Steve Jobs as a Designer

When Apple announced the passing of their former CEO, Steve Jobs, many people across the world were saddened – including me. It brought me back to my first conscious encounter with an Apple computer in 2002.

It was an old Power Macintosh, probably made in the mid-90s. It was bulky and still had a disk drive for the ancient Verbatim bendy floppy disks. It was more or less a decade old. I rolled my eyes at the computers thinking that my high school was so poor we had to put up with the old machines. When I finally used it, I was so surprised by how it managed a much newer OS and softwares like Adobe Photoshop 7 (new at that time). I was impressed because I knew that the 1-year old family computer wouldn’t be able to handle that at all. I was an instant fan.

But being an Apple fan wasn’t the reason why I had a connection with Steve Jobs. It was who he was before Apple.

In June 2005, Steve spoke during the Stanford University commencement. There, he revealed side of him that I didn’t know about. A side of him that was much closer to my heart.

Because I had dropped out and didn’t have to take the normal classes, I decided to take a calligraphy class to learn how to do this. I learned about serif and san serif typefaces, about varying the amount of space between different letter combinations, about what makes great typography great. It was beautiful, historical, artistically subtle in a way that science can’t capture, and I found it fascinating.

Before all the iPods, computers, cellphones, and becoming a CEO of Apple and Pixar, Steve Jobs was a designer. His fascination in typography was inspiring.

None of this had even a hope of any practical application in my life. But ten years later, when we were designing the first Macintosh computer, it all came back to me. And we designed it all into the Mac. It was the first computer with beautiful typography.

In his recently released biography, Walter Isaacson shares that Steve Jobs was obsessed with arranging the circuit boards of the Apple computes. He wanted the interior of the computers to be clean, orderly, and beautiful. Most people wouldn’t care what the inside of the compute looked like. I haven’t even seen what an inside of an Apple computer look like. But to Steve, it was important. In a Playboy interview in 1985, he shared a lesson he learned from his father.

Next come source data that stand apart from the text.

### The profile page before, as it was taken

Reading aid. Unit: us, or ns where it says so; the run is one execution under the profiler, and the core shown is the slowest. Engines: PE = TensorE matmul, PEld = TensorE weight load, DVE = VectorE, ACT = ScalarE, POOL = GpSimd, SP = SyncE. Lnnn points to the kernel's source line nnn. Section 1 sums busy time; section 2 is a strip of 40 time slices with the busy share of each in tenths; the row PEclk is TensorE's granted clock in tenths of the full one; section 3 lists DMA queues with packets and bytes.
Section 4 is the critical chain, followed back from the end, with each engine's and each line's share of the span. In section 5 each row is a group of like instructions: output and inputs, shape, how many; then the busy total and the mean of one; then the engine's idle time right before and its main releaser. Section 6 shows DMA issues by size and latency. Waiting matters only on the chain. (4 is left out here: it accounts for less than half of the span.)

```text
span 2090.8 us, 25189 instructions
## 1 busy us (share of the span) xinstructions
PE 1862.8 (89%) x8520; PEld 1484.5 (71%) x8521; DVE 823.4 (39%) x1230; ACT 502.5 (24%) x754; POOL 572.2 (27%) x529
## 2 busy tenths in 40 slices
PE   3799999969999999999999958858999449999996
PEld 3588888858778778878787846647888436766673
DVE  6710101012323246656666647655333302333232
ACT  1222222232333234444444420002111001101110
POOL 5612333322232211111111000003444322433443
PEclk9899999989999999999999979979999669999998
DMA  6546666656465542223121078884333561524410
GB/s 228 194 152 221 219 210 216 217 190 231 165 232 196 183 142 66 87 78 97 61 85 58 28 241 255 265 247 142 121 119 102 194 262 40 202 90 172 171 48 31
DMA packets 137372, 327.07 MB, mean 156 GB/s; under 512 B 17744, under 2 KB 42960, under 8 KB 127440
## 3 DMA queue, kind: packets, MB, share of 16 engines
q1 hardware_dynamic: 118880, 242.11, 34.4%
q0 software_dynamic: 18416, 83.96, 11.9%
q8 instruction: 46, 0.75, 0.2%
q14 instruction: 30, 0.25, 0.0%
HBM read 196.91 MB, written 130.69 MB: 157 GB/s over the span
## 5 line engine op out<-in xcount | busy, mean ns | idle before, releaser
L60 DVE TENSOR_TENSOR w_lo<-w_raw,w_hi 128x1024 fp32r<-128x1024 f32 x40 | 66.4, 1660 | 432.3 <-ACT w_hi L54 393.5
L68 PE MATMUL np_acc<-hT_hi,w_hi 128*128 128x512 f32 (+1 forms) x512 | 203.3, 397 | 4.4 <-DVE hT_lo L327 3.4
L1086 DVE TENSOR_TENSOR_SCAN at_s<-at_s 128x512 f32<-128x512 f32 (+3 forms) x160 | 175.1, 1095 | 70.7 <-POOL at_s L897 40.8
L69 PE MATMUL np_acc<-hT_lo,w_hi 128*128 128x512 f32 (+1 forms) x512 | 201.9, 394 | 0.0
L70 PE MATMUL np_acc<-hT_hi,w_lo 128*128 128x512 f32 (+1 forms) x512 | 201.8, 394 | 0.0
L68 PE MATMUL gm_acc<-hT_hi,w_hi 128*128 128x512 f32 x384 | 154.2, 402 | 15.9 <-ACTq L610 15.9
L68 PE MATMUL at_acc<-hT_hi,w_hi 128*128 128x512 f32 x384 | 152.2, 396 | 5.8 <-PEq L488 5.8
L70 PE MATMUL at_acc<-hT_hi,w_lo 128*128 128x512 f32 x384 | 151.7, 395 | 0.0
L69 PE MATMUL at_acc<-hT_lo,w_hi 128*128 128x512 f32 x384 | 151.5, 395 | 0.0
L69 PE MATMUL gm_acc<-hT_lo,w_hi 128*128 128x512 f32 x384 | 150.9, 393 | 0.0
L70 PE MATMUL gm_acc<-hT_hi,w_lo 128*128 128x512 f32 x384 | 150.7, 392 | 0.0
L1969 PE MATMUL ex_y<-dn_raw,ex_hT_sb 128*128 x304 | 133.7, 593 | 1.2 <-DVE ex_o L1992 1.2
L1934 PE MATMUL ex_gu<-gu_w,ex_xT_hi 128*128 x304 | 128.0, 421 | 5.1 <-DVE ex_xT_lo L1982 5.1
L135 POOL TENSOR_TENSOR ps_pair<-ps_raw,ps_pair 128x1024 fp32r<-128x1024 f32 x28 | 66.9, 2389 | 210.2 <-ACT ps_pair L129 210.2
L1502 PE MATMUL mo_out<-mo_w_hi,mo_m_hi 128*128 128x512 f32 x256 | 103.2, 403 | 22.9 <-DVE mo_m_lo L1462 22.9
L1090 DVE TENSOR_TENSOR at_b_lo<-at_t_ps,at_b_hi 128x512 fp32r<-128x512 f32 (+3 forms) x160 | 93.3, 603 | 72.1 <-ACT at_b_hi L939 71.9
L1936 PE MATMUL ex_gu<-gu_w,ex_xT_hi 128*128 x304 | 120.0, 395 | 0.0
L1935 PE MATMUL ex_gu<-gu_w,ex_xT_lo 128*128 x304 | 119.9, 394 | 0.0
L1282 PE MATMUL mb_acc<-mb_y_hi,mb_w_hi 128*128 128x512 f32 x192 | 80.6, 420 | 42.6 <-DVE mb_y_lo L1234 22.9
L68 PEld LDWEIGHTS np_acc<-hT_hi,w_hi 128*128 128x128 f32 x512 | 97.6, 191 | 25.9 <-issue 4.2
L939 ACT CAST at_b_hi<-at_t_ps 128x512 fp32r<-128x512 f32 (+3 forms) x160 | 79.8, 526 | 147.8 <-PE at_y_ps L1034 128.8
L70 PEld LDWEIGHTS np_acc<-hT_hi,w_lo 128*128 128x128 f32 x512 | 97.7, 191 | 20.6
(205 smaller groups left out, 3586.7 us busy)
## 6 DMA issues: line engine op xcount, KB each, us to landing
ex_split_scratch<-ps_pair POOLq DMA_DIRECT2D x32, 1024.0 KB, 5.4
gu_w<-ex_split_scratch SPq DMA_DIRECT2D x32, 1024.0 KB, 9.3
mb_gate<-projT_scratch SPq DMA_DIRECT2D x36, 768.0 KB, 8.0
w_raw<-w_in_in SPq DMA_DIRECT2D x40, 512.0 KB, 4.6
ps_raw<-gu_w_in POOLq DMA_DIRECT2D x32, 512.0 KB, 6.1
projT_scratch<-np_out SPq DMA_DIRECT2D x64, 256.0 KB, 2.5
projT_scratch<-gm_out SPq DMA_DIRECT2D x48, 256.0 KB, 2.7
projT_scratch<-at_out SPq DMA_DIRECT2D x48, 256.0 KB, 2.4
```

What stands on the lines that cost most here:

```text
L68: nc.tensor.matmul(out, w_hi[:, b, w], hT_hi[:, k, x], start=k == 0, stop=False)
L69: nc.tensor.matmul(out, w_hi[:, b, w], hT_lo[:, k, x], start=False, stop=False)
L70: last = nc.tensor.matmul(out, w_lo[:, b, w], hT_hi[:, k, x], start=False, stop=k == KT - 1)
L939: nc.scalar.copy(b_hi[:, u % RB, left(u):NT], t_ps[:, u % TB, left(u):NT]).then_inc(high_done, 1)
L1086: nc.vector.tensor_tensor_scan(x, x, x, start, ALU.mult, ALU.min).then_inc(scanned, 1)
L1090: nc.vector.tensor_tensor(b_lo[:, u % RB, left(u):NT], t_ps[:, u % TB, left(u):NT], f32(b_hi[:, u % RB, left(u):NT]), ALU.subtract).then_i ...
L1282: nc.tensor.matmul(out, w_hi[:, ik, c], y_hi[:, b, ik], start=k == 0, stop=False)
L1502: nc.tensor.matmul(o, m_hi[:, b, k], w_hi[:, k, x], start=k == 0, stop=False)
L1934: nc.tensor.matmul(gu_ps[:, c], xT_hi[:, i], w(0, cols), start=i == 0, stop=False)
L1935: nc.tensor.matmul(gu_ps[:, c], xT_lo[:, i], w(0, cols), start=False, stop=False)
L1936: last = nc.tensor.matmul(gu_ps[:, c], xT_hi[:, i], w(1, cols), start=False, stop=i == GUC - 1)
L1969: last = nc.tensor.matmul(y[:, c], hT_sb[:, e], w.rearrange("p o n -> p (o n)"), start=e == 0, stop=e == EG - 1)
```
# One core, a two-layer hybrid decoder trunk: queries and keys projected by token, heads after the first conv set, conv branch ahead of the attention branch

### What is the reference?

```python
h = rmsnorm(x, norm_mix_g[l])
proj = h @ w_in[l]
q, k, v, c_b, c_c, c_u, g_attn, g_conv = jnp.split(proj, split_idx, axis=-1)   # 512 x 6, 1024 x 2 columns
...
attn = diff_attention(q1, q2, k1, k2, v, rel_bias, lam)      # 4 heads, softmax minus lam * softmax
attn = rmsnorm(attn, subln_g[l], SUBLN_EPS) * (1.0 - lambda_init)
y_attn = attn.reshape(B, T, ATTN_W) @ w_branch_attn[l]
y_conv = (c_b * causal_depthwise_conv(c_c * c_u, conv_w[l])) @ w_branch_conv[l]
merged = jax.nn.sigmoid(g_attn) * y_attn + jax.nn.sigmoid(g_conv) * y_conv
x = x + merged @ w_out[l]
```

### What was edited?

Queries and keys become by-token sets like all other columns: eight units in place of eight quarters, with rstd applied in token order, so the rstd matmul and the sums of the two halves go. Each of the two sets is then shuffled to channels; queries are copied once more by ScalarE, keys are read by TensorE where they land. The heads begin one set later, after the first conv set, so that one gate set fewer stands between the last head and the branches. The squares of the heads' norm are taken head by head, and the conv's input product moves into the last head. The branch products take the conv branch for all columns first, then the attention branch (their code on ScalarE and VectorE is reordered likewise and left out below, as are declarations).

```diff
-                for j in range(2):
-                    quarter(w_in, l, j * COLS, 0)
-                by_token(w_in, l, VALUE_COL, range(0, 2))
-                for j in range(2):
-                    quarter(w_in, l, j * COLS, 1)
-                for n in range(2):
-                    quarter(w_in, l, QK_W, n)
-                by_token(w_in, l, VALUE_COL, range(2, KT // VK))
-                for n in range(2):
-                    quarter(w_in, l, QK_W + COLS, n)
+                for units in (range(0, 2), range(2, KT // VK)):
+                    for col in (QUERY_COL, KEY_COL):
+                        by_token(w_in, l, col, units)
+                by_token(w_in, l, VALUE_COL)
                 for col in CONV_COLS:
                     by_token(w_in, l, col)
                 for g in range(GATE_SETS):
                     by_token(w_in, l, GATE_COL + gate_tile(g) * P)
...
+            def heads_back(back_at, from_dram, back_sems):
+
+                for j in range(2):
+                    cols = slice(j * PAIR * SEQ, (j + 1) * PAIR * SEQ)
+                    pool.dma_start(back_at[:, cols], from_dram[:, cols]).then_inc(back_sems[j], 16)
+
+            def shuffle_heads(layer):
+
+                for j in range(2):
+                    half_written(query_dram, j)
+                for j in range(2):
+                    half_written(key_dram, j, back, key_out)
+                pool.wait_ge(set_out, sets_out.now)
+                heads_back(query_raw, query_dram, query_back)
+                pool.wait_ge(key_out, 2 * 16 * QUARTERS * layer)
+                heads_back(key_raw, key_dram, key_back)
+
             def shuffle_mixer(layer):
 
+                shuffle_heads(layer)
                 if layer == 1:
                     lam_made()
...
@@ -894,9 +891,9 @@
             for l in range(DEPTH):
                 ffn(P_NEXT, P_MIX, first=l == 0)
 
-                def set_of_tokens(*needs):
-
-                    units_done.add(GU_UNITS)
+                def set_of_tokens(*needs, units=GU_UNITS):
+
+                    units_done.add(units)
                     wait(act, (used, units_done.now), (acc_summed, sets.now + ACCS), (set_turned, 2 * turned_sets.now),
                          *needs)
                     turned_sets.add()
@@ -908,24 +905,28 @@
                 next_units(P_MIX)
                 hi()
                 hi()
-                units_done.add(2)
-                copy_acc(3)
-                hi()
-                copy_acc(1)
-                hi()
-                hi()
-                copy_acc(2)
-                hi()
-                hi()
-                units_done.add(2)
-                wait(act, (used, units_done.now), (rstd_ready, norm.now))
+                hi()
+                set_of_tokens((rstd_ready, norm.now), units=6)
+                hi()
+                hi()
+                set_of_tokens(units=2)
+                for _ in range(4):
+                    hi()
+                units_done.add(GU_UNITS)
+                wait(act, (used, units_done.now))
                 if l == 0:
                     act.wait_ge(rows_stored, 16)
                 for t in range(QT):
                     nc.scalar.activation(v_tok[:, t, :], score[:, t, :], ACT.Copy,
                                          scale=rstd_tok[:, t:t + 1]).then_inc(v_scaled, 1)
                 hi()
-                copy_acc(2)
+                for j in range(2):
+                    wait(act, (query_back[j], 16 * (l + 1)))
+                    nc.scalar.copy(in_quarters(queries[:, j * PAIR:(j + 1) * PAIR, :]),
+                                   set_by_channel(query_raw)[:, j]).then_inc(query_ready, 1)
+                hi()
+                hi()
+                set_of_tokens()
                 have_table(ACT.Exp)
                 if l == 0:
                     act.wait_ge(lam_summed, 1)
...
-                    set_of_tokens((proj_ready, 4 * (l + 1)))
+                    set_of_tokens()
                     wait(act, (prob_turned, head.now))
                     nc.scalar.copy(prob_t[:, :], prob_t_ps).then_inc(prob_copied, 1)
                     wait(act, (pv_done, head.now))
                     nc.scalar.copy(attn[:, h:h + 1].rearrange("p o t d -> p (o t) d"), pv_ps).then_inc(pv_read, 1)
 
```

When you’re a carpenter making a beautiful chest of drawers, you’re not going to use a piece of plywood on the back, even though it faces the wall and nobody will ever see it. You’ll know it’s there, so you’re going to use a beautiful piece of wood on the back. For you to sleep well at night, the aesthetic, the quality, has to be carried all the way through.

Then I realized why I liked Apple products so much. It isn’t just the power of the machines because admittedly there are many more machines available in the market that are much more powerful. It was the intentional design and the passion behind the products. Steve Jobs was the designer behind the sleek and clean feel of the products. He was the reason why everything in operating system had a unified look. He was also the reason why it is so intuitive and easy to use. He was obsessed with every detail and it just works.

Through his passion for design came more than just wonderful products but he created a dent in the universe.

Thank you Steve!

I recommend to listen to his entire Stanford University speech if you haven’t.